• **EXERCISE DETAILS**: Look through the entries below and report every line that has "says".

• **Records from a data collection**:
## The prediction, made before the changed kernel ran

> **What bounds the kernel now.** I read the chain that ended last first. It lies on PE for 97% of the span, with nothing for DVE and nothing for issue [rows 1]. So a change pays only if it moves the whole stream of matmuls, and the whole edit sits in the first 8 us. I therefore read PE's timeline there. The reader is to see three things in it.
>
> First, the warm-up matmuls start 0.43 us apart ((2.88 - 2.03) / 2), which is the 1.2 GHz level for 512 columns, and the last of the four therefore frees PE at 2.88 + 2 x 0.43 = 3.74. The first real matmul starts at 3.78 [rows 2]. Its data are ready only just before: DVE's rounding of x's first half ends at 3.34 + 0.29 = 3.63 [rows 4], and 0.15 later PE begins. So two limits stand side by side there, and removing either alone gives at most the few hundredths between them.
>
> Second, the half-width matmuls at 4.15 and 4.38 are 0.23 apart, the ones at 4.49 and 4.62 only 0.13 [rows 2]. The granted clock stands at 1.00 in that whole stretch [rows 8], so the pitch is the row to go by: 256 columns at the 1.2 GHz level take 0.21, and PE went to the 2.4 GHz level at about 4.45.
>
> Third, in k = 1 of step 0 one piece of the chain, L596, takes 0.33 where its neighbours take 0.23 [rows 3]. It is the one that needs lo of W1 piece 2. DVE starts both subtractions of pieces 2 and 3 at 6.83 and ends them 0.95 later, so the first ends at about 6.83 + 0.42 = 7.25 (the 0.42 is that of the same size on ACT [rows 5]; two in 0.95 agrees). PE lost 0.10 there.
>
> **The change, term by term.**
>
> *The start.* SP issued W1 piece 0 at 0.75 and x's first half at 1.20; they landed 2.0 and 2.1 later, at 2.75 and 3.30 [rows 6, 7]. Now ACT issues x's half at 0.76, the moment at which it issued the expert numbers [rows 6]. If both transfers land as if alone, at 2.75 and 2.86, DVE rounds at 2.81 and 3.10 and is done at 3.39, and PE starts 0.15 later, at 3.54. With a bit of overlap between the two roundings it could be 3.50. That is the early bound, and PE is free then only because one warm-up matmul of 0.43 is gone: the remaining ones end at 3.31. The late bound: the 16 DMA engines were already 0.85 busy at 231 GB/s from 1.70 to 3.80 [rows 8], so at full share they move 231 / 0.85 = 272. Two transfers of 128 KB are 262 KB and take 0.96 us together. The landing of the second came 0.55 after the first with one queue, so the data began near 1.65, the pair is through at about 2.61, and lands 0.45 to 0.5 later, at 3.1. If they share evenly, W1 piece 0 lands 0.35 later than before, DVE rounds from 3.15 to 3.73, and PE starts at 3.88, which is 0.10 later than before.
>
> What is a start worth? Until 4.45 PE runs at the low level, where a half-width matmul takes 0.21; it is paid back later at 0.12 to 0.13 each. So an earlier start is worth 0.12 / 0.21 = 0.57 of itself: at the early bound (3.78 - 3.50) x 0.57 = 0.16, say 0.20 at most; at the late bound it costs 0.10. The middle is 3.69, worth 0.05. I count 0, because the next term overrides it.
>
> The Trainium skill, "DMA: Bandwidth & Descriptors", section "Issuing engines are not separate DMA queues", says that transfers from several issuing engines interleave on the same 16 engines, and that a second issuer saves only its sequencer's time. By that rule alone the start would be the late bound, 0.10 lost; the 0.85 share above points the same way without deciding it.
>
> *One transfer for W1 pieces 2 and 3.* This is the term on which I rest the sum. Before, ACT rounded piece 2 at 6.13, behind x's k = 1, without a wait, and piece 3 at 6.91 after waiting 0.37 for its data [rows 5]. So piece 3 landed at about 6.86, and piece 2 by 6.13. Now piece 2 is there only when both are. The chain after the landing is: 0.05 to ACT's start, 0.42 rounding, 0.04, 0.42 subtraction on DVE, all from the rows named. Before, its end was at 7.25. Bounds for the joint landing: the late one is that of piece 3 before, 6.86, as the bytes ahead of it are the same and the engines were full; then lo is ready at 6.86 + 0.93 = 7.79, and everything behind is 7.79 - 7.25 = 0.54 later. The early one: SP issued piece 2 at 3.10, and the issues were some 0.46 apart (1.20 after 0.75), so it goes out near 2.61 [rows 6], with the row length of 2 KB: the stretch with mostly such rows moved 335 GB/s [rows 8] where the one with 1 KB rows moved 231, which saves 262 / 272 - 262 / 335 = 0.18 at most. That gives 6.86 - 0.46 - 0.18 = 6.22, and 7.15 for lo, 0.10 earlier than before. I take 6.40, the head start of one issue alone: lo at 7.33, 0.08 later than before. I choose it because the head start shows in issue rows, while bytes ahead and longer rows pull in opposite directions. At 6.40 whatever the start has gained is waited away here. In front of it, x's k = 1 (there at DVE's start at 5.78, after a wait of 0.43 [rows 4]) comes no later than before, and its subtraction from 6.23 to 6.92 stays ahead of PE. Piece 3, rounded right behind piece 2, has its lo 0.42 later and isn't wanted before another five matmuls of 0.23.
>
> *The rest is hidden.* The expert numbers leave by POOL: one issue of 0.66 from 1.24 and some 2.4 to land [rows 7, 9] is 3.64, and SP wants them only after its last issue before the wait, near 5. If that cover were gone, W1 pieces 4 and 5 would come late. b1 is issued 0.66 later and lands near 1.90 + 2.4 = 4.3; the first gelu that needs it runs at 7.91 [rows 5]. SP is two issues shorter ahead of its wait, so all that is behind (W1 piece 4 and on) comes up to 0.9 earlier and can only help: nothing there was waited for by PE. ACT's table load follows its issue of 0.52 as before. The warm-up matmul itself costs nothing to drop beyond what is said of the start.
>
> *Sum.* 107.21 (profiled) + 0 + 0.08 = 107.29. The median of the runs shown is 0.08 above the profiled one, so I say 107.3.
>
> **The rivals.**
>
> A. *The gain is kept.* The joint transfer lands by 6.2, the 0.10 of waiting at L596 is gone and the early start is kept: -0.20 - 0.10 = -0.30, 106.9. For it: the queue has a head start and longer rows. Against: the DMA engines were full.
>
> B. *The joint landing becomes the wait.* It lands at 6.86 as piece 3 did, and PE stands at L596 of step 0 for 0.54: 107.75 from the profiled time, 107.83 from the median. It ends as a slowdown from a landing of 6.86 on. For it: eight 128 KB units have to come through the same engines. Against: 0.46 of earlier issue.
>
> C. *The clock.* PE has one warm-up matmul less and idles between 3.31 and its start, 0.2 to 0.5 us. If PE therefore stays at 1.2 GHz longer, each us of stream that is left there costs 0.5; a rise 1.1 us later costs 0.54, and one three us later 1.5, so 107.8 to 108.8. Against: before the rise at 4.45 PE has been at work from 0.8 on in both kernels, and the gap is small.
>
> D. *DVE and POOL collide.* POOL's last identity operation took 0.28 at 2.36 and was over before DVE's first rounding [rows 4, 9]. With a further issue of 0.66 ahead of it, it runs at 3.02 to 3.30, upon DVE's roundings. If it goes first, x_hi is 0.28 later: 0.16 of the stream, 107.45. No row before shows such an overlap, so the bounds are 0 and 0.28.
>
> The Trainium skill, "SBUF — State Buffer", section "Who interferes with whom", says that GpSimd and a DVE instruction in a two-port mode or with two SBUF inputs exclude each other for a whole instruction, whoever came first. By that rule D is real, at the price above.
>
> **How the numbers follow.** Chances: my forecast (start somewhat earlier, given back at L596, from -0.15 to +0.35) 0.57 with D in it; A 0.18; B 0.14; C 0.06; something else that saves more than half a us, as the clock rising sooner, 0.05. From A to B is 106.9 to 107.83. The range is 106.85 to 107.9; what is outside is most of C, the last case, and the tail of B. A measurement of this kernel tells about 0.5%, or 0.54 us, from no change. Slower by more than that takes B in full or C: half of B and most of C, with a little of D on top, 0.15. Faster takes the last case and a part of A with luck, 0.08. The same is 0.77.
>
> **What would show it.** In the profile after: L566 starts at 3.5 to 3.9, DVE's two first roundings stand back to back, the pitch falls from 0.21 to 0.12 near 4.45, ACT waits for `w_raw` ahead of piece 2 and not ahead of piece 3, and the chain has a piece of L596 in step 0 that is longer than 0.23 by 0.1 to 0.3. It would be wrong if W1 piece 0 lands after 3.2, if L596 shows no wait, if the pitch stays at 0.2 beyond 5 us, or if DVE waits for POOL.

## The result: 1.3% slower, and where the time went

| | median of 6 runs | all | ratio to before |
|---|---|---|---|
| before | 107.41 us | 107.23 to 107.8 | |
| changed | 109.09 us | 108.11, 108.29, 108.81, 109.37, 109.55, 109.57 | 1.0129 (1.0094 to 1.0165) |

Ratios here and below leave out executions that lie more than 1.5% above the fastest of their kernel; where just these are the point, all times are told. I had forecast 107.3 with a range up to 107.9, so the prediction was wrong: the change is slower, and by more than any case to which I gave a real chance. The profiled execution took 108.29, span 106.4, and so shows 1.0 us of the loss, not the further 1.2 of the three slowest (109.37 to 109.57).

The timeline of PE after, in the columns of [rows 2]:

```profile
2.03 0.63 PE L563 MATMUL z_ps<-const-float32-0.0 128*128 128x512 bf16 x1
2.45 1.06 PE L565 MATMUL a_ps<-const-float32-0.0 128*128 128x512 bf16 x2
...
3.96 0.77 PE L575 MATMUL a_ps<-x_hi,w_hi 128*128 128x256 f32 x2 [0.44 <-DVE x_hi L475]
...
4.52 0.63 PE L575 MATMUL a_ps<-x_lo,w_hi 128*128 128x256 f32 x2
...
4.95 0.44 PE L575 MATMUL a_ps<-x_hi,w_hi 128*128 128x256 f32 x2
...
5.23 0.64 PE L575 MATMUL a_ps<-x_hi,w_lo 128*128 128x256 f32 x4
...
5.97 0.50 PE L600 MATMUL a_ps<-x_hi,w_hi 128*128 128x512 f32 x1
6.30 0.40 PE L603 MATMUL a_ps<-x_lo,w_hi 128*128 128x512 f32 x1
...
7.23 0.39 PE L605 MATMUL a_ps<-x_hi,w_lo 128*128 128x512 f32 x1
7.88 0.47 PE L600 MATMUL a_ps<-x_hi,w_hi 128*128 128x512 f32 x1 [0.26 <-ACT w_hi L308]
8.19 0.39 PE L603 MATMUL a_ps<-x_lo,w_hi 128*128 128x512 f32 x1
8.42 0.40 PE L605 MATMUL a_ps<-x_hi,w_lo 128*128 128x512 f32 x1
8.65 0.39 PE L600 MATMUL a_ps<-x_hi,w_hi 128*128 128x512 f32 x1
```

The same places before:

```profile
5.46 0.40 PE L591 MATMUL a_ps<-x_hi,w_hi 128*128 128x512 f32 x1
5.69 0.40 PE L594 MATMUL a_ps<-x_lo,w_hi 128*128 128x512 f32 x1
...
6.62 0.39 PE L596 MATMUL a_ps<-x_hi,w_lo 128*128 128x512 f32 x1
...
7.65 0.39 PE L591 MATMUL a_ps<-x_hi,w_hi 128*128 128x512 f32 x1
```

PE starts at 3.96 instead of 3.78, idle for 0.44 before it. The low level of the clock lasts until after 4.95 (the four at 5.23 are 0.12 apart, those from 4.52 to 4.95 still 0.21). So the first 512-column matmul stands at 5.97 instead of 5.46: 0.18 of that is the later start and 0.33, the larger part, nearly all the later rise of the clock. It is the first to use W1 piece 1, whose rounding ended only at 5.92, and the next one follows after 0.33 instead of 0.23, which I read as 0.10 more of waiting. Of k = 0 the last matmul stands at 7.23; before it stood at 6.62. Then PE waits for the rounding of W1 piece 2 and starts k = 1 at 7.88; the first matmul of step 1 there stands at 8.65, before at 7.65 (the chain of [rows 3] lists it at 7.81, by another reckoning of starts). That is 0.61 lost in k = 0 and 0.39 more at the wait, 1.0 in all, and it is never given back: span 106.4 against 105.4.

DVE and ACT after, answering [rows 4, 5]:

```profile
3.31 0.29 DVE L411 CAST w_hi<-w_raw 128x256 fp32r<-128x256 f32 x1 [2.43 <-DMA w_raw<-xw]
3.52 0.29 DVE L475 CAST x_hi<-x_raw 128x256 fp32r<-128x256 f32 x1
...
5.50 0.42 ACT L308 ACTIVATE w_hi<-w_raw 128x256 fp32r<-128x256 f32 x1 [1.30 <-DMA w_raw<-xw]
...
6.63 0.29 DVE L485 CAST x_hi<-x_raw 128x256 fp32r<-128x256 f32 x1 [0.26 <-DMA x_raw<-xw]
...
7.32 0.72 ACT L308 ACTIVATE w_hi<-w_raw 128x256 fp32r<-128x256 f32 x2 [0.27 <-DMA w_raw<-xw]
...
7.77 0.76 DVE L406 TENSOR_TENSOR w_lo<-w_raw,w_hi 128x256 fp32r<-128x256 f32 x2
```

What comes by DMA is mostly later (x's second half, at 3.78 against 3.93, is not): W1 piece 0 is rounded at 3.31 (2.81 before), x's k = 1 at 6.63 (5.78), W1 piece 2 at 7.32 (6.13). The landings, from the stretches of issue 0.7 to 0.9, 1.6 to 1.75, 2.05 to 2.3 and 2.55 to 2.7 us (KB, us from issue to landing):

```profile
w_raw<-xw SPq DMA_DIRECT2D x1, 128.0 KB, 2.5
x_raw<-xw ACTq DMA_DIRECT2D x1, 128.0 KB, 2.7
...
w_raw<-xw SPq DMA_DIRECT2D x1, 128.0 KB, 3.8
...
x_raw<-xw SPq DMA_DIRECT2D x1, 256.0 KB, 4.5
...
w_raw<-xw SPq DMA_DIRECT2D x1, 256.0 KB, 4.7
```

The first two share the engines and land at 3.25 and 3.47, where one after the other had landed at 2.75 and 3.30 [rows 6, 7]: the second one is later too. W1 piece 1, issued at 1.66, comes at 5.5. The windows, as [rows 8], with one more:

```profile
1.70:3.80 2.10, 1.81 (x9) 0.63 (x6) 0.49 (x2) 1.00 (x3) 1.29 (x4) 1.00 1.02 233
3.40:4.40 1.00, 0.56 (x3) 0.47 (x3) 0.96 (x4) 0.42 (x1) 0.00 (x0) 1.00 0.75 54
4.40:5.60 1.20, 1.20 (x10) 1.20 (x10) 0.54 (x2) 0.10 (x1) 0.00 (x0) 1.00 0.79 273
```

• **EXERCISE RESPONSE**:
> The Trainium skill, "DMA: Bandwidth & Descriptors", section "Issuing engines are not separate DMA queues", says that transfers from several issuing engines interleave on the same 16 engines, and that a second issuer saves only its sequencer's time. By that rule alone the start would be the late bound, 0.10 lost; the 0.85 share above points the same way without deciding it.
> The Trainium skill, "SBUF — State Buffer", section "Who interferes with whom", says that GpSimd and a DVE instruction in a two-port mode or with two SBUF inputs exclude each other for a whole instruction, whoever came first. By that rule D is real, at the price above.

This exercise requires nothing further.